AICLCVJan 26, 2021

On the Evaluation of Vision-and-Language Navigation Instructions

arXiv:2101.10504v1823 citations
Originality Incremental advance
AI Analysis

This addresses the need for better evaluation methods in vision-and-language navigation, though it is incremental as it focuses on improving existing evaluation frameworks.

The paper tackled the problem of evaluating vision-and-language navigation instructions by showing that existing generators perform poorly compared to humans and that automatic metrics like BLEU are ineffective, proposing a new compatibility model that correlates better with human outcomes.

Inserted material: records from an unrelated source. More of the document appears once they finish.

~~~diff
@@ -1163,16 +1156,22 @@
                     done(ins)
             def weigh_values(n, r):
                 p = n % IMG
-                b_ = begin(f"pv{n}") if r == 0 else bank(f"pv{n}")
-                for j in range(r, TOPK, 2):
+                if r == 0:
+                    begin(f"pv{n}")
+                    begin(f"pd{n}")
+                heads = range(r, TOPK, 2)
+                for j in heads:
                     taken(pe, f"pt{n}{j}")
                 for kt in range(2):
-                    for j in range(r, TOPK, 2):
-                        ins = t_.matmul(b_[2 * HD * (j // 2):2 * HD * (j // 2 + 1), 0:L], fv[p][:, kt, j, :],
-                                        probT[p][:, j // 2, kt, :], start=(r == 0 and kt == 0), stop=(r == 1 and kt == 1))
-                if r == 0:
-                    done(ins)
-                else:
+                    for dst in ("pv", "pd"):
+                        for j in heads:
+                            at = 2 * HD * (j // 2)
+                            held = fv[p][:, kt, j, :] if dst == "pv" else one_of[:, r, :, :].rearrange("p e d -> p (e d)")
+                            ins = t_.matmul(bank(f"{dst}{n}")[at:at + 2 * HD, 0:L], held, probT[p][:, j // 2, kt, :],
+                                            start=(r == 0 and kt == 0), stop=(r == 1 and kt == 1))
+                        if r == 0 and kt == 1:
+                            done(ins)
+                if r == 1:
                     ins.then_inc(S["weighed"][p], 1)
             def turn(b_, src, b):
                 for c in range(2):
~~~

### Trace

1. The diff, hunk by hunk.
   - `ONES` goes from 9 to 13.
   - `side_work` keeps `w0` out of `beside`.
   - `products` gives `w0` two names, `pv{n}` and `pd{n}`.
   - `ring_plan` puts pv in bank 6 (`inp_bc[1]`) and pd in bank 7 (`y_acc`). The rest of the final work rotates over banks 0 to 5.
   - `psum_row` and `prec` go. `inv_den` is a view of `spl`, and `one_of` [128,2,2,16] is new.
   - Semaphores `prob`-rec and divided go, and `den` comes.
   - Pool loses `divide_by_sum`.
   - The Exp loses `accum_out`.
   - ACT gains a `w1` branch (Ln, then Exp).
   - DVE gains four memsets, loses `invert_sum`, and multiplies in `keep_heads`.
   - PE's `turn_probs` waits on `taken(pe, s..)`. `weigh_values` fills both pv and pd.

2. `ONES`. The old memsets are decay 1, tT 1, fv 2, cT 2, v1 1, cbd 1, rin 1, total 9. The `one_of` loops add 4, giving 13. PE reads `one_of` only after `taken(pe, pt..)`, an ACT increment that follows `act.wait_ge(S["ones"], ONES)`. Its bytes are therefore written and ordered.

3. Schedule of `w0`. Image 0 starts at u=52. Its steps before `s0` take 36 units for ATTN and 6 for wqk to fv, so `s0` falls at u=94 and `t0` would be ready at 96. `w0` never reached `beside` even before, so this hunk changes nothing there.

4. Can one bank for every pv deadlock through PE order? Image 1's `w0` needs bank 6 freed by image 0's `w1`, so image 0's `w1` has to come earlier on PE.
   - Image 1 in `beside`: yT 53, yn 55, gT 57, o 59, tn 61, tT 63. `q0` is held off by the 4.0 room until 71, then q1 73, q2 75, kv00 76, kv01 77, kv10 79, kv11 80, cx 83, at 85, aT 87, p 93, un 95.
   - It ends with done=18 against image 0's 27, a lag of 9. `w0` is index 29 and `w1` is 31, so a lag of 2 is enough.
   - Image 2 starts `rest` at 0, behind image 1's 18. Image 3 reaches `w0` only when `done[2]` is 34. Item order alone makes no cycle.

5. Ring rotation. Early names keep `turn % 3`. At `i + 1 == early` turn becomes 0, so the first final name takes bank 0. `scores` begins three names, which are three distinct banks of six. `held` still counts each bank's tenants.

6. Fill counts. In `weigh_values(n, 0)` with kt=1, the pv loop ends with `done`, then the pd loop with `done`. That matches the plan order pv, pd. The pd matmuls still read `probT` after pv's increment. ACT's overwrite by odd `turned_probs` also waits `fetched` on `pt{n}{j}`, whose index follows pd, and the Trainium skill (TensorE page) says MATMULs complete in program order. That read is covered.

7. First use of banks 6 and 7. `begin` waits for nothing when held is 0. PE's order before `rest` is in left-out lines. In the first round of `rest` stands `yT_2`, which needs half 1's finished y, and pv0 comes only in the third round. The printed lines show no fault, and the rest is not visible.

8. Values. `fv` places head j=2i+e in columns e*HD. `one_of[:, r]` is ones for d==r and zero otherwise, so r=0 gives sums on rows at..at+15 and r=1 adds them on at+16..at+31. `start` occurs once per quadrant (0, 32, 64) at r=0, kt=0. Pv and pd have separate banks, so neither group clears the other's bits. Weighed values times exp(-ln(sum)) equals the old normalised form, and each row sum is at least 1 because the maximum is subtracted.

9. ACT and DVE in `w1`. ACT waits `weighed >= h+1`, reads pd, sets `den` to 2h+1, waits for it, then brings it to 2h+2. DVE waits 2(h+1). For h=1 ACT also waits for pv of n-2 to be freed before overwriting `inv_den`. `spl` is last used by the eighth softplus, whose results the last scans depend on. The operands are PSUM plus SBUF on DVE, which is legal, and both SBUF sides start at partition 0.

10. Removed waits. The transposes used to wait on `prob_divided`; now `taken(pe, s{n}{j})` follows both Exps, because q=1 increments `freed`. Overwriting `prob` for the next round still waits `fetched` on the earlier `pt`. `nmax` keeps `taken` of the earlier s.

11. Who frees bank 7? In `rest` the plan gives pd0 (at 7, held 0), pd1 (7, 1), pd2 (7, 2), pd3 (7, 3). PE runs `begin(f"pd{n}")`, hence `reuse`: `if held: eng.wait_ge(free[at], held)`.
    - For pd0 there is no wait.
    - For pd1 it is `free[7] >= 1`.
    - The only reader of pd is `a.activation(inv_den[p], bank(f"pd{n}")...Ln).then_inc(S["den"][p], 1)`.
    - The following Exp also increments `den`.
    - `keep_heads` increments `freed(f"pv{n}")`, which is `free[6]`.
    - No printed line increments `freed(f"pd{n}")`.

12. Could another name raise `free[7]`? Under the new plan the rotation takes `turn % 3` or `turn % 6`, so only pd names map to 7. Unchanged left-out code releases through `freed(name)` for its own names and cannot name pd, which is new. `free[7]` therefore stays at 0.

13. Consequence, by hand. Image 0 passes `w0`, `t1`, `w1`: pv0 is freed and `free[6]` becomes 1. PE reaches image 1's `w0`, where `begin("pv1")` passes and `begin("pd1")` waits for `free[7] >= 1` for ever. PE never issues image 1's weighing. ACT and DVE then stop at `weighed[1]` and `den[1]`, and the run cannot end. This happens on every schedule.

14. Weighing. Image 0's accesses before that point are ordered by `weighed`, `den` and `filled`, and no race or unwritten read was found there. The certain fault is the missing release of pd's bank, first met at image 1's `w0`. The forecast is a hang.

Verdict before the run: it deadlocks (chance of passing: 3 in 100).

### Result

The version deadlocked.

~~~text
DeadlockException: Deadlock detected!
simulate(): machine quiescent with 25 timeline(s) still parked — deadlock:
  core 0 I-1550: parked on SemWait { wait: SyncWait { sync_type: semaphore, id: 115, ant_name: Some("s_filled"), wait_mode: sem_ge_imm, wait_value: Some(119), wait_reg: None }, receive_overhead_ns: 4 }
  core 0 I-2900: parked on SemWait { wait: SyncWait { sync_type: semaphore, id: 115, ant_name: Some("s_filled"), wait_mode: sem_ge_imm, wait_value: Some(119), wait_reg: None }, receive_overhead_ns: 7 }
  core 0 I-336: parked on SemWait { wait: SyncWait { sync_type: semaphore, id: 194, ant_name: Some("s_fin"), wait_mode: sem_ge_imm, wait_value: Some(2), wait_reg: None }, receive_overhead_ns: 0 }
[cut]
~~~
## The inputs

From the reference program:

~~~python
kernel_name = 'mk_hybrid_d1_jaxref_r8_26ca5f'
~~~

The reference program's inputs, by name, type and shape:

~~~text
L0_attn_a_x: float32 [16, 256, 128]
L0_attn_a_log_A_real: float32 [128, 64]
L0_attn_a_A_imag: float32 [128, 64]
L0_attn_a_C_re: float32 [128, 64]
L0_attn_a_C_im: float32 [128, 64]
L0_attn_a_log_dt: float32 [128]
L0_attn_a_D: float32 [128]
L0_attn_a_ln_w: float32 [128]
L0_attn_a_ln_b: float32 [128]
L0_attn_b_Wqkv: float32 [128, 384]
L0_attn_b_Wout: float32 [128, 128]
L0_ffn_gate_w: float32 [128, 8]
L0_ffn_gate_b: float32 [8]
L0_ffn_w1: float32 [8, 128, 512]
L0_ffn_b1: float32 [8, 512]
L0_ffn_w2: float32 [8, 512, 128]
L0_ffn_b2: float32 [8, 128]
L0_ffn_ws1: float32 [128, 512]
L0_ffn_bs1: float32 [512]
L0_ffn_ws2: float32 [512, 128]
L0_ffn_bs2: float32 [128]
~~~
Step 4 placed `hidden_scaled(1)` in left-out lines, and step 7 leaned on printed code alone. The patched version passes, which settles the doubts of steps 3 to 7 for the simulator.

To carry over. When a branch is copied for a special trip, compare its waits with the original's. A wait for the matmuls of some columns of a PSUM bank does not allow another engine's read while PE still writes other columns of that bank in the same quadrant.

Vision-and-Language Navigation wayfinding agents can be enhanced by exploiting automatically generated navigation instructions. However, existing instruction generators have not been comprehensively evaluated, and the automatic evaluation metrics used to develop them have not been validated. Using human wayfinders, we show that these generators perform on par with or only slightly better than a template-based generator and far worse than human instructors. Furthermore, we discover that BLEU, ROUGE, METEOR and CIDEr are ineffective for evaluating grounded navigation instructions. To improve instruction evaluation, we propose an instruction-trajectory compatibility model that operates without reference instructions. Our model shows the highest correlation with human wayfinding outcomes when scoring individual instructions. For ranking instruction generation systems, if reference instructions are available we recommend using SPICE.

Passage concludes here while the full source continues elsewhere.